As for his claim that “roughly 70 percent of Catholics today don’t believe in the Real Presence of Christ in the Eucharist,” I can say that, in our parish survey conducted seven years ago, 85 percent said they believed in the Real Presence. Perpetual Adoration has been successfully conducted in our parish for a number of years.
As for his statement that “largely gone are…images of the Holy Family and saints, burning candles and smells of incense…,” those items are indeed present in our beautiful church.
Based on Conlee’s article, our parish must be out of step with the rest of the post-Vatican II American Church, or his article reflects conditions in his own parish in Santa Fe, New Mexico.
Marion Elliott
Manteca, California
Just Plain Annoying
I went to a new vernacular Mass the other day, while I was traveling. It was horrible, as it usually is. I go to a Tridentine Latin Mass when I can, but I cannot always get there.
The new Mass was so terrible that I had to stand in back of the church behind closed doors. When they played some music, I had to go outside; it was too much to listen to. Then I realized that I felt more peace outside the church than I did inside.
The new Mass is just plain annoying. Aside from the music, there is the way people act and dress — the jeans, the shorts, the midriff showing, T-shirts; people talking, shaking hands on the way to Communion, turning their heads left and right when coming back from Communion, hugging and kissing, sitting down after Communion. Attending a new Mass is one of the most stressful things I have to do all week; it leaves me feeling drained.
But I leave a Latin Mass feeling great. It is the only Mass where I am at peace. Thank you to all those priests who say a Latin Mass. You are great! I couldn’t survive without it.
Mary Shea
Massachusetts
Blatantly Disrespectful
The article by Chris Conlee, “The Fever of Vatican II” (Jan. 2007), is not good. Two years ago I would have praised it highly. But I have had a recent conversion of sorts from what I call “gnostic traditionalism” to plain old Catholicism.
Conlee is quite irresponsible in his language and blatantly disrespectful to the Church. Saying that a Church teaching or practice can be criticized because Vatican II is “non-dogmatic” doesn’t permit him to engage in mockery and flippancy toward it — especially a teaching of a solemn Ecumenical Council!

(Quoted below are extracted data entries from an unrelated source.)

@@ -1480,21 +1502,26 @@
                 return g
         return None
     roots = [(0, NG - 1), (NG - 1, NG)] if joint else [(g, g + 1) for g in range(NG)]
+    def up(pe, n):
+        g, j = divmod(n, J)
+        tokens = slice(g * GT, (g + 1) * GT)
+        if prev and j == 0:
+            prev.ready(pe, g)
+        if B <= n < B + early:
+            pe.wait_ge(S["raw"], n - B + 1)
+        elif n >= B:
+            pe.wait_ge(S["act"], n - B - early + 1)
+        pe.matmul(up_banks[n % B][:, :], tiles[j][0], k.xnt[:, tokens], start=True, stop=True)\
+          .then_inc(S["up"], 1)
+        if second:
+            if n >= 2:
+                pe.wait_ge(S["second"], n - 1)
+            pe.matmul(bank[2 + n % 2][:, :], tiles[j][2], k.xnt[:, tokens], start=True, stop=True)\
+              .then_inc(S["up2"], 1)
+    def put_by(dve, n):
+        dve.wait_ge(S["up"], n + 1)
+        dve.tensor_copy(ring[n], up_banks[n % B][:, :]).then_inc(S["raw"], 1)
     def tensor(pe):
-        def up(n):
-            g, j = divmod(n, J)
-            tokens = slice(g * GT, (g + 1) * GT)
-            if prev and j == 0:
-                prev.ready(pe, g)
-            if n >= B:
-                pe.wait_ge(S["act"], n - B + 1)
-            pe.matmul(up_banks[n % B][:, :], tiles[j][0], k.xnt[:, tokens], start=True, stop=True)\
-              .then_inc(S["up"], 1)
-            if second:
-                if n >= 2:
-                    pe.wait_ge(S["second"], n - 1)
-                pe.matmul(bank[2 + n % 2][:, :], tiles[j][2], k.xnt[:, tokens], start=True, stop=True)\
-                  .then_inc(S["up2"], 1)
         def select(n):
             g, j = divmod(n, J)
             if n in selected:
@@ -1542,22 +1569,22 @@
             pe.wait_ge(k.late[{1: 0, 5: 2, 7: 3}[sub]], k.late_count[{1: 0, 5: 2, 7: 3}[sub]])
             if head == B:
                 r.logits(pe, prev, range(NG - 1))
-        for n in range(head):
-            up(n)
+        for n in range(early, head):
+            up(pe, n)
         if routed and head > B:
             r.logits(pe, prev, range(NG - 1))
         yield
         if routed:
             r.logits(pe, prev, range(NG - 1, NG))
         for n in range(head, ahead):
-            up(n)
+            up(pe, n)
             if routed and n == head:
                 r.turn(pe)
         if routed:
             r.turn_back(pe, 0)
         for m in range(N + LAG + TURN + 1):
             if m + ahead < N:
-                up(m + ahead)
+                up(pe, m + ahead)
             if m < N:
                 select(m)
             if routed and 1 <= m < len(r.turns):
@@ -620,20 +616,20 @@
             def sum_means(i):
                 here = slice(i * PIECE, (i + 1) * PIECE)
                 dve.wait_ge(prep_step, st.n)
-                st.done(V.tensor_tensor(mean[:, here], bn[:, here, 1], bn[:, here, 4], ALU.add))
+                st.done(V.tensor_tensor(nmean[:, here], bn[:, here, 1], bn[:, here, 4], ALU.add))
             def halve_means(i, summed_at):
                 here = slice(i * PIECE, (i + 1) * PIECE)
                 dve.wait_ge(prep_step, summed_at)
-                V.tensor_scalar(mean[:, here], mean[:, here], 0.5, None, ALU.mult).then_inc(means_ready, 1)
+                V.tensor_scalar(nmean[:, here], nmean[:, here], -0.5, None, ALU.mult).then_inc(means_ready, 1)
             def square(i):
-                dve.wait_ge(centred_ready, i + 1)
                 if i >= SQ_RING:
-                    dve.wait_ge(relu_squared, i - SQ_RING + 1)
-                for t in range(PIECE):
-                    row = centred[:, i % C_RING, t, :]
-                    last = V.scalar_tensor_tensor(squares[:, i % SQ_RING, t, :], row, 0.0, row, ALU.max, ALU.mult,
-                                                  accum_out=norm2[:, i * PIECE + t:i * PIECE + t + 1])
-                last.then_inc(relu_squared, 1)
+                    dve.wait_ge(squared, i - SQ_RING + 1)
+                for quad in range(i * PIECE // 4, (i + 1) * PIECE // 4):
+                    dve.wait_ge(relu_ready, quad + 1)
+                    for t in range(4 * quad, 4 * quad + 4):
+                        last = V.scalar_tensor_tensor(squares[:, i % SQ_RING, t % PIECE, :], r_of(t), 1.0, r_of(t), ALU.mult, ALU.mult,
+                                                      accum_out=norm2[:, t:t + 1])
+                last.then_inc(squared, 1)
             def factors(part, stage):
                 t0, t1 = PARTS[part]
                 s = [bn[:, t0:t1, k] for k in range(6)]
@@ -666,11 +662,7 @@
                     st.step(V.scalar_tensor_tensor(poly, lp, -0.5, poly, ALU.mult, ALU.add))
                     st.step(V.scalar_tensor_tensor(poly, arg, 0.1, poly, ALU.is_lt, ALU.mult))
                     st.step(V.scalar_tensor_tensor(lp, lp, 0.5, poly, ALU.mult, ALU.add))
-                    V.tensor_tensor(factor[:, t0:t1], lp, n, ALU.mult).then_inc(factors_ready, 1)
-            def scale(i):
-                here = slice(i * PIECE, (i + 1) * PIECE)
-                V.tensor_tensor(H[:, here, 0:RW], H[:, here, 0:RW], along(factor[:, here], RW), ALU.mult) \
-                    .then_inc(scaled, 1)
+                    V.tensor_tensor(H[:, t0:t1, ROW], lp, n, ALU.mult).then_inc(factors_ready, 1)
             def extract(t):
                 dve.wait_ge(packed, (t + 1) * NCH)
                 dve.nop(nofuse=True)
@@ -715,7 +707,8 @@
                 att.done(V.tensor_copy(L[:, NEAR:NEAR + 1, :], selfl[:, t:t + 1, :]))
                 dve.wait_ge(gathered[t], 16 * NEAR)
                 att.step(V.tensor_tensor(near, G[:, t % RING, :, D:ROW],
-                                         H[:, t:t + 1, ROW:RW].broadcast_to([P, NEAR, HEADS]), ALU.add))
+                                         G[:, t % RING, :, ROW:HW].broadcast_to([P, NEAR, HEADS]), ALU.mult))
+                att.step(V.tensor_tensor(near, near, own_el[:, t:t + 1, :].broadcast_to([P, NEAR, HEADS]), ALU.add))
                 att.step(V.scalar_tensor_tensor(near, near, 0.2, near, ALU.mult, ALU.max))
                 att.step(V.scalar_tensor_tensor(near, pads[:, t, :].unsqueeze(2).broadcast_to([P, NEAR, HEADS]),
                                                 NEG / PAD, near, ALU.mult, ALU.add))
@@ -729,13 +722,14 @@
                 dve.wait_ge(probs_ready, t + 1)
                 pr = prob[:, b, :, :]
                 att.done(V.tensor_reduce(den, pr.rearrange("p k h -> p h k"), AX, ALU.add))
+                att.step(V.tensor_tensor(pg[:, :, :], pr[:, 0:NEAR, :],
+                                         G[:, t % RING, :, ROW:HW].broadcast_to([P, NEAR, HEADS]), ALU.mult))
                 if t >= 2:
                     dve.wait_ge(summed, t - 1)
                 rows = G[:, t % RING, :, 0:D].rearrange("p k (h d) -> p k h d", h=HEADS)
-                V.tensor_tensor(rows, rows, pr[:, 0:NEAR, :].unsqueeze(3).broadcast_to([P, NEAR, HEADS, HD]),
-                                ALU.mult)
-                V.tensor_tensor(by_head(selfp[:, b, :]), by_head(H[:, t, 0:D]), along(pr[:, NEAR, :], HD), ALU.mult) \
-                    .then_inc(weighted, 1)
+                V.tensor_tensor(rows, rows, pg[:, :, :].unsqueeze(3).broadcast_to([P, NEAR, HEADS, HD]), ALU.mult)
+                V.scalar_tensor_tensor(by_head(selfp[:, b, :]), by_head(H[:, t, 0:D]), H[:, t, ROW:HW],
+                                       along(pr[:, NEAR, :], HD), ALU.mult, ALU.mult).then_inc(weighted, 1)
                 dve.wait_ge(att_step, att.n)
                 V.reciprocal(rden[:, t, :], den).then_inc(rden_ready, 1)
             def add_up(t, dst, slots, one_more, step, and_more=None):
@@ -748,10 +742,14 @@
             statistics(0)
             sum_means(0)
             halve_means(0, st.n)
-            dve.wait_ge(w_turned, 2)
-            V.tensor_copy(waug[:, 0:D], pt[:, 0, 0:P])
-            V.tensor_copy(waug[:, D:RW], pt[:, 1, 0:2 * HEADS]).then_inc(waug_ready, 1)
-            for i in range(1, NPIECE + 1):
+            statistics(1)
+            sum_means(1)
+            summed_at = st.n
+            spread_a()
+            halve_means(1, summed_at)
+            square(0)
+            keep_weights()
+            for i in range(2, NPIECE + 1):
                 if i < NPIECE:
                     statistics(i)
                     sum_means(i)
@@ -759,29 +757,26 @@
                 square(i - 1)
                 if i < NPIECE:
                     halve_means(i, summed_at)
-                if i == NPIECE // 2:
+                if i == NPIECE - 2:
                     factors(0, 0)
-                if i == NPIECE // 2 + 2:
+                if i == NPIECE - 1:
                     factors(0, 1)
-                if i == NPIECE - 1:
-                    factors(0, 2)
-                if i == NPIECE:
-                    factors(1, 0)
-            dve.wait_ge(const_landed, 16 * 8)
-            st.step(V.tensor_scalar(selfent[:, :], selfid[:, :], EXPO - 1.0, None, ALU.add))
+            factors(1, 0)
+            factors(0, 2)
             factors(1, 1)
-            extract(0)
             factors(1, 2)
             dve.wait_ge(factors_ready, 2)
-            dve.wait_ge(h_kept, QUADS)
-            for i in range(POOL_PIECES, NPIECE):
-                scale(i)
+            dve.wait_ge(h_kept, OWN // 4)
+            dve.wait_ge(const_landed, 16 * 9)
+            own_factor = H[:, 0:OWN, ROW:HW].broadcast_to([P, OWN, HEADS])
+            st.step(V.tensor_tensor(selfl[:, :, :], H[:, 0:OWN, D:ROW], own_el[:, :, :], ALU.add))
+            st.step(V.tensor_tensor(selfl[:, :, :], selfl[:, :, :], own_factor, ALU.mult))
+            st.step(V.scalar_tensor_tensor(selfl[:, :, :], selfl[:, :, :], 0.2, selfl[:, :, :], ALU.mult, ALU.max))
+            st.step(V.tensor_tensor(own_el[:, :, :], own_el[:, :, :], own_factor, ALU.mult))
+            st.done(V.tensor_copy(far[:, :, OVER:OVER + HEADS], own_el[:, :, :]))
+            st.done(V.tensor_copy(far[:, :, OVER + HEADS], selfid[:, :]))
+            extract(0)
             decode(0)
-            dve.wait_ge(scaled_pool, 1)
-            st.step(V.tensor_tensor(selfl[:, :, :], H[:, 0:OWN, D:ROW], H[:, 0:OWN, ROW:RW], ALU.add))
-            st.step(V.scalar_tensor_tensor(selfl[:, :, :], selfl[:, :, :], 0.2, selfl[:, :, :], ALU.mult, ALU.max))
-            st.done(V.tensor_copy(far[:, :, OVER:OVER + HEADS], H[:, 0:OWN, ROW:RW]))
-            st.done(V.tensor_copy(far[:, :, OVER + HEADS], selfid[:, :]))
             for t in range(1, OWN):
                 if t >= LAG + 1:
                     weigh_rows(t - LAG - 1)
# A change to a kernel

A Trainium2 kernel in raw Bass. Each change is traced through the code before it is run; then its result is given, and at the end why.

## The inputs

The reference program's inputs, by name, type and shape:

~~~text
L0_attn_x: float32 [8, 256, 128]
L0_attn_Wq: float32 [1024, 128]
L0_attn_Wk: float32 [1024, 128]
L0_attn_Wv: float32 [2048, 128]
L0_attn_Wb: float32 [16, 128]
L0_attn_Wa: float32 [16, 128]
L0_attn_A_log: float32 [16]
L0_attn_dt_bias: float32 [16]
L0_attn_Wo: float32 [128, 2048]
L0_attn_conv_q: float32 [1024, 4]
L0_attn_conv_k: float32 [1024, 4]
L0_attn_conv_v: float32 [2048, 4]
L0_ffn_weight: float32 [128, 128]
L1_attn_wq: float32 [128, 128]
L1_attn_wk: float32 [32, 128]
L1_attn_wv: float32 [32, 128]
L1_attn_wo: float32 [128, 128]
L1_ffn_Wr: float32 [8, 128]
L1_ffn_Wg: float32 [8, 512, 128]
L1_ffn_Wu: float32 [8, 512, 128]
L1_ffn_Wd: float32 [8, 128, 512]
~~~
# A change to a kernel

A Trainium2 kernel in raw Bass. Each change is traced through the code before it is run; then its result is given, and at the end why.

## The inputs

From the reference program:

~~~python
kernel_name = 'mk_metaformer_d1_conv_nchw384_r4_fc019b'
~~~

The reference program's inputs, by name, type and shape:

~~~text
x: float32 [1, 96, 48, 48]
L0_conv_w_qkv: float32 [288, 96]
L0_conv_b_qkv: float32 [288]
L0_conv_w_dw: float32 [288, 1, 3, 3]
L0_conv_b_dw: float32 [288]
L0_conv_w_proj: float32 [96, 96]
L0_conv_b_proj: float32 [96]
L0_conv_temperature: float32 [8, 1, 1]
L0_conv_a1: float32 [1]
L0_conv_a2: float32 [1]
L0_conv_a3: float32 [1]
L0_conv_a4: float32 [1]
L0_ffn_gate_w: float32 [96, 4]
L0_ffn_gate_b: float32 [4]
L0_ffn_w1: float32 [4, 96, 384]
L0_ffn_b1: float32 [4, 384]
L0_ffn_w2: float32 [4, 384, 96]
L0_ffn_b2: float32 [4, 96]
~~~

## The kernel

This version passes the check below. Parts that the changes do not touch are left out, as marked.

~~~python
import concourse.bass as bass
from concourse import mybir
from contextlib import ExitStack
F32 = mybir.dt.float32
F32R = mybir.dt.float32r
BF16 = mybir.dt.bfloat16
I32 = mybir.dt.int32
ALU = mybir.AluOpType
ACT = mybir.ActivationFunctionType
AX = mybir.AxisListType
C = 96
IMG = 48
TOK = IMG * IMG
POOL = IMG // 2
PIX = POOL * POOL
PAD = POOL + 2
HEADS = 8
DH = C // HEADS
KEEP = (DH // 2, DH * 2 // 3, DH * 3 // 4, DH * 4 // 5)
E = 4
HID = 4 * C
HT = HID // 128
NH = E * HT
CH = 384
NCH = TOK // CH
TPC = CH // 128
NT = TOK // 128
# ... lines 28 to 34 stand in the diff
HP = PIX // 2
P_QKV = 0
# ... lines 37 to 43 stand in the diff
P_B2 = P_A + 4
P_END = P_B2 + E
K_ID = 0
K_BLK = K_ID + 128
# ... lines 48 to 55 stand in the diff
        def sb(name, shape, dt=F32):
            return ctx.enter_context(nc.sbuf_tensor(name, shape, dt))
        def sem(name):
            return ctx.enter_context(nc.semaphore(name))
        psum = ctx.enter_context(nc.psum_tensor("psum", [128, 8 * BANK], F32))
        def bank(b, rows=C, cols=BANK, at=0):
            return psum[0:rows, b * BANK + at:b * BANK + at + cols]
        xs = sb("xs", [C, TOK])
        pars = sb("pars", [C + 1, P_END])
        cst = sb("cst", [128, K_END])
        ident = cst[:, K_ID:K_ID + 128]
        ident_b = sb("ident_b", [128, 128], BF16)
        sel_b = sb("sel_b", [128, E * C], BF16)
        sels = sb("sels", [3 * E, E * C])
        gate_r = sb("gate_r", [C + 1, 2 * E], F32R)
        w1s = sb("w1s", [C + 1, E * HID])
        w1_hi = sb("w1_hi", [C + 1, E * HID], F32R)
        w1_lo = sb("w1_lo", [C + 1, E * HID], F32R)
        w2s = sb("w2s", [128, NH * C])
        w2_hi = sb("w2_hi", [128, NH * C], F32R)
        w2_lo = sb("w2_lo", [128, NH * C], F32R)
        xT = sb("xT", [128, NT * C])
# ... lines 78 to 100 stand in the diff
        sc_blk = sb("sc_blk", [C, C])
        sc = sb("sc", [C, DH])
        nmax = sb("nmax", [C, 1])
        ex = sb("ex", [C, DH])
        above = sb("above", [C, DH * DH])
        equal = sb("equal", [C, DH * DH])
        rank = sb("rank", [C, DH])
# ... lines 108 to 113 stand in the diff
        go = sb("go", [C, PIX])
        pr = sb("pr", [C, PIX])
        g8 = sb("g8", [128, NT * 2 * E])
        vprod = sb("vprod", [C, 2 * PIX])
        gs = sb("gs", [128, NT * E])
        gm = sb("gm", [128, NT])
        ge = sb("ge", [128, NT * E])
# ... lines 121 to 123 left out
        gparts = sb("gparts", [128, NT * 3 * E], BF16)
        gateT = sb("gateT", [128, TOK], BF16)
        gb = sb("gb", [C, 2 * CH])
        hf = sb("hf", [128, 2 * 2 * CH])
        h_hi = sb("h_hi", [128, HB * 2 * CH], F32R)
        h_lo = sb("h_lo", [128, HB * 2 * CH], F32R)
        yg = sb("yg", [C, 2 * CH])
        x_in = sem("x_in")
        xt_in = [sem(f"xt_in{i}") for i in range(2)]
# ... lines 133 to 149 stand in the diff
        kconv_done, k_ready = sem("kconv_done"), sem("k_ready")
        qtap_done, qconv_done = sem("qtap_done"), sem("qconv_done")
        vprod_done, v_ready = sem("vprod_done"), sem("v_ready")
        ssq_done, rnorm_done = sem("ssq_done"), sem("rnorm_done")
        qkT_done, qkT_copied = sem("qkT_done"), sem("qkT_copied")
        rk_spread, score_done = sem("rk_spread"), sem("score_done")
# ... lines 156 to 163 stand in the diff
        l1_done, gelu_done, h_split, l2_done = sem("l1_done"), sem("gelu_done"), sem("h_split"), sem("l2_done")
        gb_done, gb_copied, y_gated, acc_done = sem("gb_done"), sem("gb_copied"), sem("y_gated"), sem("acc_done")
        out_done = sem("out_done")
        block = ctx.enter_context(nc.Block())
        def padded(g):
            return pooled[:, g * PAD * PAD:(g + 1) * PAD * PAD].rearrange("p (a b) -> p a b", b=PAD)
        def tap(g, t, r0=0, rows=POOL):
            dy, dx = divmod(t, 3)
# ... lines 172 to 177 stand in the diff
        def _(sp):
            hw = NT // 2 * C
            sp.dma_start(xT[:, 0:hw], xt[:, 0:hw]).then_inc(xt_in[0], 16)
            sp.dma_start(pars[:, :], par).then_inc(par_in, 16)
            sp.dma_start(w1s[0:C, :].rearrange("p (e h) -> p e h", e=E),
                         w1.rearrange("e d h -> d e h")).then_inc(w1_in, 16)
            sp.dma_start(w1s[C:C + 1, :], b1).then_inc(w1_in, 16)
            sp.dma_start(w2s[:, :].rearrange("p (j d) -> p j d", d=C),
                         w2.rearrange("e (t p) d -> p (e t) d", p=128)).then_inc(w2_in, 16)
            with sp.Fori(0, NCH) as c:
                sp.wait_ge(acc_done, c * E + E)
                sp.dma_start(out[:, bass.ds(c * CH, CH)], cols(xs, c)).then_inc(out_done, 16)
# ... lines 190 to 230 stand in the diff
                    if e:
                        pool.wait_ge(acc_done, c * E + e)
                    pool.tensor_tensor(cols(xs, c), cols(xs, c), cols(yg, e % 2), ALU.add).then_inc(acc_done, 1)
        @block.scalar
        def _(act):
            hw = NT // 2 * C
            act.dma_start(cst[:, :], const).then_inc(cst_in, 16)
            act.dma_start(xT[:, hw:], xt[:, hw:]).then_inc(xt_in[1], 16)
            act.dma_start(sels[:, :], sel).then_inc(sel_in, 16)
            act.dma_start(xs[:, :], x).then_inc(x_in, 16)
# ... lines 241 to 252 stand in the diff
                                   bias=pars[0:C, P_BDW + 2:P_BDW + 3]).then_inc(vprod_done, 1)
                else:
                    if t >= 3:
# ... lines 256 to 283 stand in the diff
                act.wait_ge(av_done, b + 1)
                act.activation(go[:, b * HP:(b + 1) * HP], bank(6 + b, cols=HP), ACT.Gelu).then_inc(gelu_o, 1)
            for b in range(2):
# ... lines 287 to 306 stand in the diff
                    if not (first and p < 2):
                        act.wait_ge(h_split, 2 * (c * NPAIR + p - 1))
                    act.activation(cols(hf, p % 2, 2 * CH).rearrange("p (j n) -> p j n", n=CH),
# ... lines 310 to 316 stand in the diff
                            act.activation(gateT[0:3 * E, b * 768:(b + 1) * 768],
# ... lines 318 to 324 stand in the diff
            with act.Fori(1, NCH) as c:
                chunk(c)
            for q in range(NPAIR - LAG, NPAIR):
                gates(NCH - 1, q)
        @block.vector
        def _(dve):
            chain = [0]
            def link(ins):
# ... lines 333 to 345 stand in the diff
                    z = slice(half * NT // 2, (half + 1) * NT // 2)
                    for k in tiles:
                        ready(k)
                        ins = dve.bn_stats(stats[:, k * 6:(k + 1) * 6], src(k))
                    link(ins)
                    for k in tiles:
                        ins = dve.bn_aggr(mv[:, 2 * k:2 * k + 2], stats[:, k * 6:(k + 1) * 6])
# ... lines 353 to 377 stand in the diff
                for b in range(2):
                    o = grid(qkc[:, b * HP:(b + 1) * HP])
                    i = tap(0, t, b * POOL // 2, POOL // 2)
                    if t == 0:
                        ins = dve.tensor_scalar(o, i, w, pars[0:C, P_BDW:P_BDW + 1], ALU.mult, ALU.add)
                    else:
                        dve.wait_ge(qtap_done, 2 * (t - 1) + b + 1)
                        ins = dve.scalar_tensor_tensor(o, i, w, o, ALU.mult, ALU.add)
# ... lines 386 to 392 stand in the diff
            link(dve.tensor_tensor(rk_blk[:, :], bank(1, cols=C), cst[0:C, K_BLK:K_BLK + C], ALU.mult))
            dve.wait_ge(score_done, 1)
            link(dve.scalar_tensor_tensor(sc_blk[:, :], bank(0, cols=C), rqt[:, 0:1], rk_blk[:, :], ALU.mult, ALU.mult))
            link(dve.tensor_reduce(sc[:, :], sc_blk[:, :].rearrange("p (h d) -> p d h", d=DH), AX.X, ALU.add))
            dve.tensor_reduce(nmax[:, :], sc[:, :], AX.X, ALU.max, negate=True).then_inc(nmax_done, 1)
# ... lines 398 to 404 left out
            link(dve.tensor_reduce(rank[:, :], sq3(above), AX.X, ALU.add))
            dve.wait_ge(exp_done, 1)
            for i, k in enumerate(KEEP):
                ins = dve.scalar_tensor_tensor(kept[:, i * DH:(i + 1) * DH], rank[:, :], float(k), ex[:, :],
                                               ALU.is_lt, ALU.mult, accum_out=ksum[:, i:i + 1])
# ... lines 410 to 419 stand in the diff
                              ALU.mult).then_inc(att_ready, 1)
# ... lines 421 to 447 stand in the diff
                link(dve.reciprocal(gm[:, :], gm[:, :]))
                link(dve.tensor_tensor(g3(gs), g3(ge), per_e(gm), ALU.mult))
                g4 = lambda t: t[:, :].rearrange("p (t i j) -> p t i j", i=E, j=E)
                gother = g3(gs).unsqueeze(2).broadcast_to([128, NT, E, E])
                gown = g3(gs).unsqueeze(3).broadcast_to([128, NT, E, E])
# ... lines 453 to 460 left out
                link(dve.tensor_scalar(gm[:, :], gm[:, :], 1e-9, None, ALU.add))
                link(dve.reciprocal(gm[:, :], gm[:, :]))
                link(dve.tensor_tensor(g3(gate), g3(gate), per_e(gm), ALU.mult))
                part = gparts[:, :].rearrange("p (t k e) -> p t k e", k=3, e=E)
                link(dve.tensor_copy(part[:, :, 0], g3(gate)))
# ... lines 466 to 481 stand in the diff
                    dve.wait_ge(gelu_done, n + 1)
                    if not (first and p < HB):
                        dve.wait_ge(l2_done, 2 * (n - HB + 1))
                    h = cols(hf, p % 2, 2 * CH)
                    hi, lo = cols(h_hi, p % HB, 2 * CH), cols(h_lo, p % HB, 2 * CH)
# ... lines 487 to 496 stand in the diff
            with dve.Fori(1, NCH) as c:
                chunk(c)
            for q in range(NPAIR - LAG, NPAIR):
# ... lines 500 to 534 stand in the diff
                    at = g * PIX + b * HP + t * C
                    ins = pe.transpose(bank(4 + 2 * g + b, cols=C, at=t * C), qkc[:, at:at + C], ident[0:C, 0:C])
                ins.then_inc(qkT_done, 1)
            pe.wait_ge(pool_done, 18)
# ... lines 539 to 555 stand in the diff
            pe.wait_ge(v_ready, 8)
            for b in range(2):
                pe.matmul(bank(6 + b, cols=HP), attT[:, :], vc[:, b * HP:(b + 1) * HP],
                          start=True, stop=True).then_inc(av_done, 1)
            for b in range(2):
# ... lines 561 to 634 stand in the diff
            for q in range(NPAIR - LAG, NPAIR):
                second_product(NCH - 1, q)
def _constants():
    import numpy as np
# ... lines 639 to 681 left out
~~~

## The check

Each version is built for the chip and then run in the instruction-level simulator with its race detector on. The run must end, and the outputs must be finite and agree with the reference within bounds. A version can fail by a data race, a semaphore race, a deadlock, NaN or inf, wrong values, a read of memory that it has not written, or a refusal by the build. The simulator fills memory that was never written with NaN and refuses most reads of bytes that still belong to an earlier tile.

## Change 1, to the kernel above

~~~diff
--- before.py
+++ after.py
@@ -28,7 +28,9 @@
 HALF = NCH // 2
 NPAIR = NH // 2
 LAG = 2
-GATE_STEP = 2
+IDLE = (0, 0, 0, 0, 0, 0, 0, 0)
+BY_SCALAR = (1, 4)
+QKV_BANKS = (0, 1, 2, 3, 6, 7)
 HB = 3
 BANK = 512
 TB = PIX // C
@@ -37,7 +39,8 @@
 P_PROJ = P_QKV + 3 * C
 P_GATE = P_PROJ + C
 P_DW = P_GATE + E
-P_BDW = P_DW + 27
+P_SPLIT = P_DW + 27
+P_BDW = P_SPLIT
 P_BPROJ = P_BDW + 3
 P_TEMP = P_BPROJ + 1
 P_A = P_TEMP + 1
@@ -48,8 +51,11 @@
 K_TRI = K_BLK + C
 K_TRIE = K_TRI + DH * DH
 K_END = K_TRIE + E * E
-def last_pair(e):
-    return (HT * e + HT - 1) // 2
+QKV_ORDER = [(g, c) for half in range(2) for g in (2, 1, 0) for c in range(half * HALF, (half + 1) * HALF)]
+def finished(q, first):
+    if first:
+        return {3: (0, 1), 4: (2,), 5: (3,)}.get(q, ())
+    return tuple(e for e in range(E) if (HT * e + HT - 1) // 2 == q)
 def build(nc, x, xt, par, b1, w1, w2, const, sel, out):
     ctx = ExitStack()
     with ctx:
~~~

Perhaps it’s time for Conlee to join the sedevacantists, because that is where his attitude and the overall thrust of his arguments lead. Of course Conlee would deny that the Second Vatican Council and the Novus Ordo (new vernacular Mass) are intrinsically evil or invalid, but his overall attitude belies this denial.
Conlee’s article has schism and sedevacantism written all over it. It is essentially a propaganda piece for the Society of St. Pius X. His article is tantamount to detraction against the Catholic Church.
Thaddeus J. Kozinski
Aptos, California
THE EDITOR REPLIES:
What is “gnostic traditionalism”? You never define it.
Is Vatican II a failure? As Conlee reported, then-Cardinal Ratzinger said, “Certainly the results [of Vatican II] seem to have gone from self-criticism to self-destruction” (italics added). Conlee reported that Cardinal Ratzinger said the new vernacular Mass has “introduced a breach into the history of the liturgy whose consequences could only be tragic…” (italics added). As for Conlee being “blatantly disrespectful to the Church,” Cardinal Ratzinger upped the ante even further. Moreover, many solemn Ecumenical Councils have failed: Lateran IV, Lyon I, Lyon II, Constance, Basel, Lateran V.
You accuse Conlee of “detraction against the Catholic Church.” In the Catechism (#2477), detraction is defined in part as “disclosing another’s faults and failings to persons who did not know them.” We do need to know the faults and failings of Church leadership. St. Catherine of Siena said, “Speak the Truth with a thousand voices; it is silence that kills the world [and the Church].” Pope St. Gregory the Great said, “It is better that scandals arise than the truth be suppressed.”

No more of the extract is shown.